Un jour, il reçoit la visite d’une femme blanche, très belle, hautaine, autoritaire. Après les mondanités d’usage, elle explique au médecin que son mari est absent depuis plus d’un an et s’apprête à rentrer. D’une façon assez directe, elle lui propose, contre une somme confortable et son retour en Europe, de la faire avorter de l’enfant illégitime qu’elle attend.
Choqué par le ton froid et autoritaire de la femme, le médecin refuse. Mais à peine la femme est-elle partie qu’Holdt la poursuit comme un fou.
Il est devenu Amok, ces possédés qui court droit devant eux, tuent tous ceux qui essaient de leur barrer le passage et finissent par être tué.
Zweig, par la fascination qu’il exerce sur les réalisateurs, a toujours été trahi par le cinéma à une exception près, Lettre d’une inconnue de Max Ophuls.
La télévision, et curieusement, la télévision française l’a, en revanche, mieux servi : La Confusion des sentiments ou La Ruelle au clair de lune ne perdent rien de leur grandeur sur le petit écran.
Comparé aux autres adaptations cinématographiques, cet Amok est une réussite qui, sans avoir la grâce du film d’Ophuls (mais peut-on honnêtement reprocher à un bon film de ne pas égaler un chef d’œuvre ?), n’en est pas moins remarquable par la fidélité « de fond » à Zweig.
Certes, on peut reprocher à l’adaptation certaines maladresses. Une des « petites choses » qui font la force de Zweig est qu’aucun nom propre n’est jamais cité, ce qui permet, paradoxalement de penser que ces héros existent, qu’ils sont nous, même lorsqu’on est un homme, alors que les héros de Zweig sont souvent des héroïnes. Mais Zweig ne fait pas de sexisme, ses héros sont unisexes : l’inconnue de la lettre, la femme mariée de La Peur, le matelot de La Ruelle au clair de lune, le petit garçon de Brûlant secret sont, hommes et femmes, emportés par la même passion destructrice. Et cette passion destructrice, c’est celle de l’Amok.

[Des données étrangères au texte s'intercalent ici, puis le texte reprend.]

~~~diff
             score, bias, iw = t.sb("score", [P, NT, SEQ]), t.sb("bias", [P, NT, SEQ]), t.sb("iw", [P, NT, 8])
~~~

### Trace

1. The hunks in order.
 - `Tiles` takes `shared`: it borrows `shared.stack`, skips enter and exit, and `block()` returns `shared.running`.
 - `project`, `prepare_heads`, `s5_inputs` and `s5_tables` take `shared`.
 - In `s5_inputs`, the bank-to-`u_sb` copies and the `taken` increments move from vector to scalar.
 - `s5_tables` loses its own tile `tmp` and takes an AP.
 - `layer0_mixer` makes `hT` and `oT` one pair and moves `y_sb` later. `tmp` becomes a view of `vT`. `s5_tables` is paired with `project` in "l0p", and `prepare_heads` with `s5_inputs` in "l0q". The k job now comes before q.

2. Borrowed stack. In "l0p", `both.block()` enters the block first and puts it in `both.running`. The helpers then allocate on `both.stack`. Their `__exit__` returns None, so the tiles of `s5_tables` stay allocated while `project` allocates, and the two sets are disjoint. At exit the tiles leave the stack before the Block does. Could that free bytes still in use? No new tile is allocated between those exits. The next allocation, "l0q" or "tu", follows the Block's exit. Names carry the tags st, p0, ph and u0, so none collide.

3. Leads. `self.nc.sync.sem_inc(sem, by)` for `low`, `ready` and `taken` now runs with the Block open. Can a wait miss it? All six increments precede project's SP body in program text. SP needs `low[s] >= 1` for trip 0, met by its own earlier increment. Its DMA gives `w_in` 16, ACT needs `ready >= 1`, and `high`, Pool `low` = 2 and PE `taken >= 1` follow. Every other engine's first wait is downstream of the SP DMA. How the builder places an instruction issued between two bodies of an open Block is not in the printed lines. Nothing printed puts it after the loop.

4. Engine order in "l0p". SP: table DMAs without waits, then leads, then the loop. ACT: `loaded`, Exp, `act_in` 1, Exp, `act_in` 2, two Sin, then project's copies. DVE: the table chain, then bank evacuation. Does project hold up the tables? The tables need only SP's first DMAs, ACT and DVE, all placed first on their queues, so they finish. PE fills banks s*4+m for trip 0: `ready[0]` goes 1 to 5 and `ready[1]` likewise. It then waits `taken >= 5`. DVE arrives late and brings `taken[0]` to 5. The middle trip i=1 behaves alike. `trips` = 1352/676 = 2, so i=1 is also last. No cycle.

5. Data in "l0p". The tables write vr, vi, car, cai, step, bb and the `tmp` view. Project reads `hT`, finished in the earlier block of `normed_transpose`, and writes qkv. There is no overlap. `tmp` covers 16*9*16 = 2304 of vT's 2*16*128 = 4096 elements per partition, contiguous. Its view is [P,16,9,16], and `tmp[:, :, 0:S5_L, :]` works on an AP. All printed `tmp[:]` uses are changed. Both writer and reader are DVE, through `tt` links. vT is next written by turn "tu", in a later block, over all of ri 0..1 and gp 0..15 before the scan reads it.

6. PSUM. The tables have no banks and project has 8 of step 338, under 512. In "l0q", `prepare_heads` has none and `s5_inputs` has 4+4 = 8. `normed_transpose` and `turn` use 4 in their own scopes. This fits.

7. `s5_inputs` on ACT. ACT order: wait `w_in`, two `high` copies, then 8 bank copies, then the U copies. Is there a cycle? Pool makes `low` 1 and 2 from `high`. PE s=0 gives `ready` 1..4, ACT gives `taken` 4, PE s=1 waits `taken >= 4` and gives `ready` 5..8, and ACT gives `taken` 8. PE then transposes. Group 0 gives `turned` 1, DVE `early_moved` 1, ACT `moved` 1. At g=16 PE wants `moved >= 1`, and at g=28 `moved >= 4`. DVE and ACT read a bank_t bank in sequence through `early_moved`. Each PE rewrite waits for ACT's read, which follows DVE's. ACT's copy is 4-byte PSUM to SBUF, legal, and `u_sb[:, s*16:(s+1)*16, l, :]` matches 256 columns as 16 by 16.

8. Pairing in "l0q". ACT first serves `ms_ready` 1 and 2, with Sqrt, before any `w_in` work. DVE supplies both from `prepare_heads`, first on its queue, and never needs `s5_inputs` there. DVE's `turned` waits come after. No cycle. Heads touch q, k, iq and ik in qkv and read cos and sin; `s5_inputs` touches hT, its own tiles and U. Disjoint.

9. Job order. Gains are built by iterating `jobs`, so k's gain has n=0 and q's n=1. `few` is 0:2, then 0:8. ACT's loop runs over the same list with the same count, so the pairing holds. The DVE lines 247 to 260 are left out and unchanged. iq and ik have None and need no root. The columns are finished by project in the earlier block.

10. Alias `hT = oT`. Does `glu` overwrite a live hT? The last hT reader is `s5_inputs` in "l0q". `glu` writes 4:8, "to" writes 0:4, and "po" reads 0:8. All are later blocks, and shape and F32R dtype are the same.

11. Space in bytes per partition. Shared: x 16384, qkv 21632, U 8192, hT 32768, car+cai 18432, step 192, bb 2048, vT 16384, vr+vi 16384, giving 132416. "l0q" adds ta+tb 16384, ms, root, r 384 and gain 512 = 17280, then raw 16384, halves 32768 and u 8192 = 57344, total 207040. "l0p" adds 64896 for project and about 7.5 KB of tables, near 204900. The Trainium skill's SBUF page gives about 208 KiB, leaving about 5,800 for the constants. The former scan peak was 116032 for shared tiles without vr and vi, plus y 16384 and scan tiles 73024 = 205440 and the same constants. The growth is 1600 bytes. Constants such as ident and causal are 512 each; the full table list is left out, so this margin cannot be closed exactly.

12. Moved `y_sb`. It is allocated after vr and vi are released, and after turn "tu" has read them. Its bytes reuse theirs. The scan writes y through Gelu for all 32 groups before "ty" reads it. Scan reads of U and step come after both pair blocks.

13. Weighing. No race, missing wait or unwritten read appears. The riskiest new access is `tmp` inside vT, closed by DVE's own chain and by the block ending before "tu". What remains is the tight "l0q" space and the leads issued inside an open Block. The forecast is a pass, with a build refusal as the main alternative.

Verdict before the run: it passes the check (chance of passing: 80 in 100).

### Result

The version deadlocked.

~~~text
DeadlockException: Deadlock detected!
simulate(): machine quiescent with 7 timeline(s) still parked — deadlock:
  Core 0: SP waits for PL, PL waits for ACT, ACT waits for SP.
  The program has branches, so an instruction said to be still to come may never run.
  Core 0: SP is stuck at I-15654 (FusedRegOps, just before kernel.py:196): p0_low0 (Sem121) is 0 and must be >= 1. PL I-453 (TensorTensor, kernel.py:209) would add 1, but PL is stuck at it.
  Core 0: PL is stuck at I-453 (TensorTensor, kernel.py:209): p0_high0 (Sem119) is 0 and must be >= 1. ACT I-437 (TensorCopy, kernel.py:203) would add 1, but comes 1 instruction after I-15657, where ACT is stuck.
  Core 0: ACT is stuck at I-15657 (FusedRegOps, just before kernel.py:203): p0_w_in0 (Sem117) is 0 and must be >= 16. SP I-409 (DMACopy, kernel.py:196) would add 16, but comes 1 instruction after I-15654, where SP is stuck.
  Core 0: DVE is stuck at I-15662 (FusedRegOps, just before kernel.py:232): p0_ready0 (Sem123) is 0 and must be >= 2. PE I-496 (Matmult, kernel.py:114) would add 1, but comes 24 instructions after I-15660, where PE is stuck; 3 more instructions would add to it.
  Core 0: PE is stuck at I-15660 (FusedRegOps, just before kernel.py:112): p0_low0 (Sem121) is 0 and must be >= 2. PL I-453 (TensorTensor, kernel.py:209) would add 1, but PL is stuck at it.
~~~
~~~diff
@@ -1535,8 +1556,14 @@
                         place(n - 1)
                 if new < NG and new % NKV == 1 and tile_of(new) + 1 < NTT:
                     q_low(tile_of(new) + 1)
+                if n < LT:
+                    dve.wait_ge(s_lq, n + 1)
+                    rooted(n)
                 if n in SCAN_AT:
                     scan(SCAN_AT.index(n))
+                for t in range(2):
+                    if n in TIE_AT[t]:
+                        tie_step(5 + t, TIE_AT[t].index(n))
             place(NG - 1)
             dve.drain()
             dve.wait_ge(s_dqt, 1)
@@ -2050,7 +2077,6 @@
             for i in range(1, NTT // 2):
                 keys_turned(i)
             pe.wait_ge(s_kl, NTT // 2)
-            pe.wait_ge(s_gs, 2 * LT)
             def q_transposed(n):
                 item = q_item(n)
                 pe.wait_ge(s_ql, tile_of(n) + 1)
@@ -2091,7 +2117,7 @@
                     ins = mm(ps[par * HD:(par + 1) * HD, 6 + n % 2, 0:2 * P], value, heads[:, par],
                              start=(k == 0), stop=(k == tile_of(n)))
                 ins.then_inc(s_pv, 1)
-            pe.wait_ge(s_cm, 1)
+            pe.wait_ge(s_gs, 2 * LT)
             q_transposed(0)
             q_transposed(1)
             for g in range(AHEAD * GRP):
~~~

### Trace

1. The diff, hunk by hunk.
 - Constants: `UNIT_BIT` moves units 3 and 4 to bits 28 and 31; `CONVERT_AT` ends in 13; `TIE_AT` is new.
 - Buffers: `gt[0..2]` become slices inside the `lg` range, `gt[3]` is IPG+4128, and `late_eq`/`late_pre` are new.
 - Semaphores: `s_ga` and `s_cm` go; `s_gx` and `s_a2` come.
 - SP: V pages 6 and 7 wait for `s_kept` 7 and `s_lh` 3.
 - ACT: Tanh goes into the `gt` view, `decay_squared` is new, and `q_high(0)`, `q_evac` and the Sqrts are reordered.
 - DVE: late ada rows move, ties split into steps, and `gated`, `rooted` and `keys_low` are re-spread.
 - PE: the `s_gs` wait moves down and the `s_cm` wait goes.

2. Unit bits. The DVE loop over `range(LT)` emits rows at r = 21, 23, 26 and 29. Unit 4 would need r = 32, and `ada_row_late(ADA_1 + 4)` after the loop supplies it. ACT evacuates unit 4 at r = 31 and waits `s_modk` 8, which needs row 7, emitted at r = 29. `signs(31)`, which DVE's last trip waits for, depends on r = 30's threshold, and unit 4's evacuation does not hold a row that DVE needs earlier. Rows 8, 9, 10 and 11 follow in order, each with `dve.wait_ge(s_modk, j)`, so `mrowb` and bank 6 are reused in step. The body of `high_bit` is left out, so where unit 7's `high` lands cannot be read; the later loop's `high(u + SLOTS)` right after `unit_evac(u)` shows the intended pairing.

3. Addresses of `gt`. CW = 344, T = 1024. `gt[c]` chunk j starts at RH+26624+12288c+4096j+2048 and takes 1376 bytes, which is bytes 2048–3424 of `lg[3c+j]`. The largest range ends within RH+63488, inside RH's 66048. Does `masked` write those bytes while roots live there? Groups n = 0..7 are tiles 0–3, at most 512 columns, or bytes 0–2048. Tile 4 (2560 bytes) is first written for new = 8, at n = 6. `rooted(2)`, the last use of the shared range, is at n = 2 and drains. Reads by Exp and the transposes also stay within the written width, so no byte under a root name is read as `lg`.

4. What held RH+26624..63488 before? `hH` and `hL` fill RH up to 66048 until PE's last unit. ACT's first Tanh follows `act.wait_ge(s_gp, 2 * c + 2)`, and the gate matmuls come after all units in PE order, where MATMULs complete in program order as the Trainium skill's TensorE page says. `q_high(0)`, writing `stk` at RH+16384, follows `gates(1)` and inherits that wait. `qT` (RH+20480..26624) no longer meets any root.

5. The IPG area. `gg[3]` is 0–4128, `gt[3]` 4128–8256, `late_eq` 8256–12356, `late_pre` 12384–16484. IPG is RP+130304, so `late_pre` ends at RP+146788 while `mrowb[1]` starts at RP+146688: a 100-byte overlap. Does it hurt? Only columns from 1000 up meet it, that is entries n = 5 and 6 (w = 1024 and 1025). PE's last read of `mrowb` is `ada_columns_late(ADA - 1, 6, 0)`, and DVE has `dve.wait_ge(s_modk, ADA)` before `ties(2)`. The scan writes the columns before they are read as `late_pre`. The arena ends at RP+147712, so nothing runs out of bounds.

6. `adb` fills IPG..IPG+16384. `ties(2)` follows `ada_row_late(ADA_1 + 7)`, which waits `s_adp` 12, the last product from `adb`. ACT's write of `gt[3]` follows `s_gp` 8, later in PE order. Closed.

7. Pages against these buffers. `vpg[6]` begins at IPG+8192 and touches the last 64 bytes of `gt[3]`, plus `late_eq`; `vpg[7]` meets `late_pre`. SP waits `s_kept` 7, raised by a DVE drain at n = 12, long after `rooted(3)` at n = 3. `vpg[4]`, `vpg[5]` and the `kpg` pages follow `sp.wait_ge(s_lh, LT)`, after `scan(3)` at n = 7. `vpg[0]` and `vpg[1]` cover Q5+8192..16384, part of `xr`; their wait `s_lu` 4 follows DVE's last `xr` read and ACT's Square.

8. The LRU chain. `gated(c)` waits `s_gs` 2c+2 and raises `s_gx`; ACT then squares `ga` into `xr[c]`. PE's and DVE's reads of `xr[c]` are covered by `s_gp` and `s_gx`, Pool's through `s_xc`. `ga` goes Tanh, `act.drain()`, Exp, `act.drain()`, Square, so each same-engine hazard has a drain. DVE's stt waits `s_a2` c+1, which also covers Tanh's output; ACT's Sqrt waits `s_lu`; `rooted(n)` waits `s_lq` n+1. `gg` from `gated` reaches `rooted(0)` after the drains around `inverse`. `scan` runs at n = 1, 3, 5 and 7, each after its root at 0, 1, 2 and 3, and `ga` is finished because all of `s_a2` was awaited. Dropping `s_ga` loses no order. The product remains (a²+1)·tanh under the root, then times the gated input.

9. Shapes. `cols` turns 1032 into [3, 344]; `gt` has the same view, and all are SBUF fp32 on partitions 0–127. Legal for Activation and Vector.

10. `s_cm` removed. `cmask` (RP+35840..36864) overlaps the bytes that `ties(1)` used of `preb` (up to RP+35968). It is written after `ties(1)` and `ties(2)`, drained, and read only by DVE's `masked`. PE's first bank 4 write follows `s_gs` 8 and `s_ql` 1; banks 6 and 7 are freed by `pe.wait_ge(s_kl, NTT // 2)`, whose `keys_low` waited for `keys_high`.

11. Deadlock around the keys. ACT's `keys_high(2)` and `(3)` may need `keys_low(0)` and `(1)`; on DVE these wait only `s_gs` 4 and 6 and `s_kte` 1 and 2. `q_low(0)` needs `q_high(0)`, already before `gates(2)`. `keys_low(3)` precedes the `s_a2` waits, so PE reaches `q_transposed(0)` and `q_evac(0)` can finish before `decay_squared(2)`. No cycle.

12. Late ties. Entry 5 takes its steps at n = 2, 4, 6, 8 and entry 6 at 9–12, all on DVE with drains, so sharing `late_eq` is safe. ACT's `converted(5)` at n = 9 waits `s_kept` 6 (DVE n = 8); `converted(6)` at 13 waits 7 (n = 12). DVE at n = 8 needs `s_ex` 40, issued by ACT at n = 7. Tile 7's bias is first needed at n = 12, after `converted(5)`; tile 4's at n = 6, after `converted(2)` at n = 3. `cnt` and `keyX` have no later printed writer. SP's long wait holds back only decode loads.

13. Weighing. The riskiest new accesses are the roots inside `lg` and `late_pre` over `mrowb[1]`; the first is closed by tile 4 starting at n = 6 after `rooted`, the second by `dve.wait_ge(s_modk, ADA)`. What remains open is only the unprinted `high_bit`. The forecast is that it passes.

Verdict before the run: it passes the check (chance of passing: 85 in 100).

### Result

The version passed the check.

Même l’interprétation quelque peu datée de Jean Yonnel contribue à la vraisemblance de cette passion qui dévorera le pauvre fou qui aime au-dessus de ses moyens. Certes, Jean Yonnel n’est pas Harry Baur mais, Dieu merci, ce n’est pas Pierre Blanchar non plus.
Quant à la réalisation d’Ozep, elle « capte » remarquablement cette passion et nous la livre brutalement, sèchement, d’une façon faussement chirurgicale sous laquelle on sent la connivence avec cet anti-héros de la part de ce Russe émigré qui mériterait d’être réévalué et qui nous a offert une très belle adaptation des Frères Karamazov et une remarquable Dame de Pique, cas presque unique d’une fidélité à Pouchkine… pourtant interprété par Pierre Blanchar.